● **REQUIRED ACTION**: This exercise asks for the records to be retyped exactly as they read.

Stored records:
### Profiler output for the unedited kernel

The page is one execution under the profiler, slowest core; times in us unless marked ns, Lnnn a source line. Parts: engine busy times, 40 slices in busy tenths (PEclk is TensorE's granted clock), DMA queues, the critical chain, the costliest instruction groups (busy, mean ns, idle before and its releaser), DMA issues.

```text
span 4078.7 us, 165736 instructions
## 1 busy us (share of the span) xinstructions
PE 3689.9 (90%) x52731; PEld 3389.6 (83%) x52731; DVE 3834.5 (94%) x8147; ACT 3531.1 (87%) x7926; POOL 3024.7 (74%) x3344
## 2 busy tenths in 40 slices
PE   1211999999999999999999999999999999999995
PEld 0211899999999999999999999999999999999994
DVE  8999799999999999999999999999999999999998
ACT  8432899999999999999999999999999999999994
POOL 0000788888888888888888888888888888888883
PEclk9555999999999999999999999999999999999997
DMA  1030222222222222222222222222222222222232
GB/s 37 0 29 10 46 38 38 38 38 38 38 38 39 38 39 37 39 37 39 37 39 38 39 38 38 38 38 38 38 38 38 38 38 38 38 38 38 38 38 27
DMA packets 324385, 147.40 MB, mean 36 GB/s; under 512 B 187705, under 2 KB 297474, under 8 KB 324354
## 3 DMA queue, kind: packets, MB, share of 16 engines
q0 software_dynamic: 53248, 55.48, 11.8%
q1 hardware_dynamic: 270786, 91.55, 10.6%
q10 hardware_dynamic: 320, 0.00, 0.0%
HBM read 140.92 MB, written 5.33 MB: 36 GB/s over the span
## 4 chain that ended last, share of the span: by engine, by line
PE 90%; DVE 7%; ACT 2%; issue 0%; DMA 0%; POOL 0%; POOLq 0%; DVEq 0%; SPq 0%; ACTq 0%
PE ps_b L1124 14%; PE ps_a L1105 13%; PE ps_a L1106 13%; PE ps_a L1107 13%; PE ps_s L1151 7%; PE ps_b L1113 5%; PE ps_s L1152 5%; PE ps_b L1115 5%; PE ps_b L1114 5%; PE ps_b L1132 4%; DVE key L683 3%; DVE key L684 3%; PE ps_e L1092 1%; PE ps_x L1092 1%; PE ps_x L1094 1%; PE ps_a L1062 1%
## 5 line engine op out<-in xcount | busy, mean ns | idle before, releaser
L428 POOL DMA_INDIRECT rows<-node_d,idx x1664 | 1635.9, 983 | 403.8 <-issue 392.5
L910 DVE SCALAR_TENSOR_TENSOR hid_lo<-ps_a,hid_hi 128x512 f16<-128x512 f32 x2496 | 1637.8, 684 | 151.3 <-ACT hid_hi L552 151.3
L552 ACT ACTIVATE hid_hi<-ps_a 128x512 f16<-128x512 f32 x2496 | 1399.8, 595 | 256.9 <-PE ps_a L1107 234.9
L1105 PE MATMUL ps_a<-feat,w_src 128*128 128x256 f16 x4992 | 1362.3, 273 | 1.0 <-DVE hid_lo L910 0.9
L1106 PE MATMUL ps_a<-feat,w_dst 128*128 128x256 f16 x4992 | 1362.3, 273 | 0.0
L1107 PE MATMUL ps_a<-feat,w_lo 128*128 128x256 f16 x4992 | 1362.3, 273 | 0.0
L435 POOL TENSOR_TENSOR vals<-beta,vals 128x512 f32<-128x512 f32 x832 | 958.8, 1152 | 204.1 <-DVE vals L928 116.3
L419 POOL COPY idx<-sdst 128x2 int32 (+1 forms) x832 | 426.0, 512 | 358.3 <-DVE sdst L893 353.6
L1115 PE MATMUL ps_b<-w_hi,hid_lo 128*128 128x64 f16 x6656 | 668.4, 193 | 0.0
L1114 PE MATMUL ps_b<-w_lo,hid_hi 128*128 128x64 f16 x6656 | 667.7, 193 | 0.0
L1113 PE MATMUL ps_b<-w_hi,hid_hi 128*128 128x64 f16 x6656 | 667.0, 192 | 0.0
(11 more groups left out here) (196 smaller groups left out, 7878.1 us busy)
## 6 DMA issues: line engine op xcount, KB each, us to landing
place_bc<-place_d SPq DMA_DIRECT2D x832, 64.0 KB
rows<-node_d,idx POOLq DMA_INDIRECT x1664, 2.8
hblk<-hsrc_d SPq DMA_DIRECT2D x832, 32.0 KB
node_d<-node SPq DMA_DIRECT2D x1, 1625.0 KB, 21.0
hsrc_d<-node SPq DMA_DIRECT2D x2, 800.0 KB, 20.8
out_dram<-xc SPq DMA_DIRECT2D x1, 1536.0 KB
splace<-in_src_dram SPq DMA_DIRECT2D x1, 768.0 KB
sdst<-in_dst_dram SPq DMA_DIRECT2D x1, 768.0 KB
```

● **SOLUTION TO THIS TASK**:
### Profiler output for the unedited kernel

The page is one execution under the profiler, slowest core; times in us unless marked ns, Lnnn a source line. Parts: engine busy times, 40 slices in busy tenths (PEclk is TensorE's granted clock), DMA queues, the critical chain, the costliest instruction groups (busy, mean ns, idle before and its releaser), DMA issues.

```text
span 4078.7 us, 165736 instructions
## 1 busy us (share of the span) xinstructions
PE 3689.9 (90%) x52731; PEld 3389.6 (83%) x52731; DVE 3834.5 (94%) x8147; ACT 3531.1 (87%) x7926; POOL 3024.7 (74%) x3344
## 2 busy tenths in 40 slices
PE   1211999999999999999999999999999999999995
PEld 0211899999999999999999999999999999999994
DVE  8999799999999999999999999999999999999998
ACT  8432899999999999999999999999999999999994
POOL 0000788888888888888888888888888888888883
PEclk9555999999999999999999999999999999999997
DMA  1030222222222222222222222222222222222232
GB/s 37 0 29 10 46 38 38 38 38 38 38 38 39 38 39 37 39 37 39 37 39 38 39 38 38 38 38 38 38 38 38 38 38 38 38 38 38 38 38 27
DMA packets 324385, 147.40 MB, mean 36 GB/s; under 512 B 187705, under 2 KB 297474, under 8 KB 324354
## 3 DMA queue, kind: packets, MB, share of 16 engines
q0 software_dynamic: 53248, 55.48, 11.8%
q1 hardware_dynamic: 270786, 91.55, 10.6%
q10 hardware_dynamic: 320, 0.00, 0.0%
HBM read 140.92 MB, written 5.33 MB: 36 GB/s over the span
## 4 chain that ended last, share of the span: by engine, by line
PE 90%; DVE 7%; ACT 2%; issue 0%; DMA 0%; POOL 0%; POOLq 0%; DVEq 0%; SPq 0%; ACTq 0%
PE ps_b L1124 14%; PE ps_a L1105 13%; PE ps_a L1106 13%; PE ps_a L1107 13%; PE ps_s L1151 7%; PE ps_b L1113 5%; PE ps_s L1152 5%; PE ps_b L1115 5%; PE ps_b L1114 5%; PE ps_b L1132 4%; DVE key L683 3%; DVE key L684 3%; PE ps_e L1092 1%; PE ps_x L1092 1%; PE ps_x L1094 1%; PE ps_a L1062 1%
## 5 line engine op out<-in xcount | busy, mean ns | idle before, releaser
L428 POOL DMA_INDIRECT rows<-node_d,idx x1664 | 1635.9, 983 | 403.8 <-issue 392.5
L910 DVE SCALAR_TENSOR_TENSOR hid_lo<-ps_a,hid_hi 128x512 f16<-128x512 f32 x2496 | 1637.8, 684 | 151.3 <-ACT hid_hi L552 151.3
L552 ACT ACTIVATE hid_hi<-ps_a 128x512 f16<-128x512 f32 x2496 | 1399.8, 595 | 256.9 <-PE ps_a L1107 234.9
L1105 PE MATMUL ps_a<-feat,w_src 128*128 128x256 f16 x4992 | 1362.3, 273 | 1.0 <-DVE hid_lo L910 0.9
L1106 PE MATMUL ps_a<-feat,w_dst 128*128 128x256 f16 x4992 | 1362.3, 273 | 0.0
L1107 PE MATMUL ps_a<-feat,w_lo 128*128 128x256 f16 x4992 | 1362.3, 273 | 0.0
L435 POOL TENSOR_TENSOR vals<-beta,vals 128x512 f32<-128x512 f32 x832 | 958.8, 1152 | 204.1 <-DVE vals L928 116.3
L419 POOL COPY idx<-sdst 128x2 int32 (+1 forms) x832 | 426.0, 512 | 358.3 <-DVE sdst L893 353.6
L1115 PE MATMUL ps_b<-w_hi,hid_lo 128*128 128x64 f16 x6656 | 668.4, 193 | 0.0
L1114 PE MATMUL ps_b<-w_lo,hid_hi 128*128 128x64 f16 x6656 | 667.7, 193 | 0.0
L1113 PE MATMUL ps_b<-w_hi,hid_hi 128*128 128x64 f16 x6656 | 667.0, 192 | 0.0
(11 more groups left out here) (196 smaller groups left out, 7878.1 us busy)
## 6 DMA issues: line engine op xcount, KB each, us to landing
place_bc<-place_d SPq DMA_DIRECT2D x832, 64.0 KB
rows<-node_d,idx POOLq DMA_INDIRECT x1664, 2.8
hblk<-hsrc_d SPq DMA_DIRECT2D x832, 32.0 KB
node_d<-node SPq DMA_DIRECT2D x1, 1625.0 KB, 21.0
hsrc_d<-node SPq DMA_DIRECT2D x2, 800.0 KB, 20.8
out_dram<-xc SPq DMA_DIRECT2D x1, 1536.0 KB
splace<-in_src_dram SPq DMA_DIRECT2D x1, 768.0 KB
sdst<-in_dst_dram SPq DMA_DIRECT2D x1, 768.0 KB
```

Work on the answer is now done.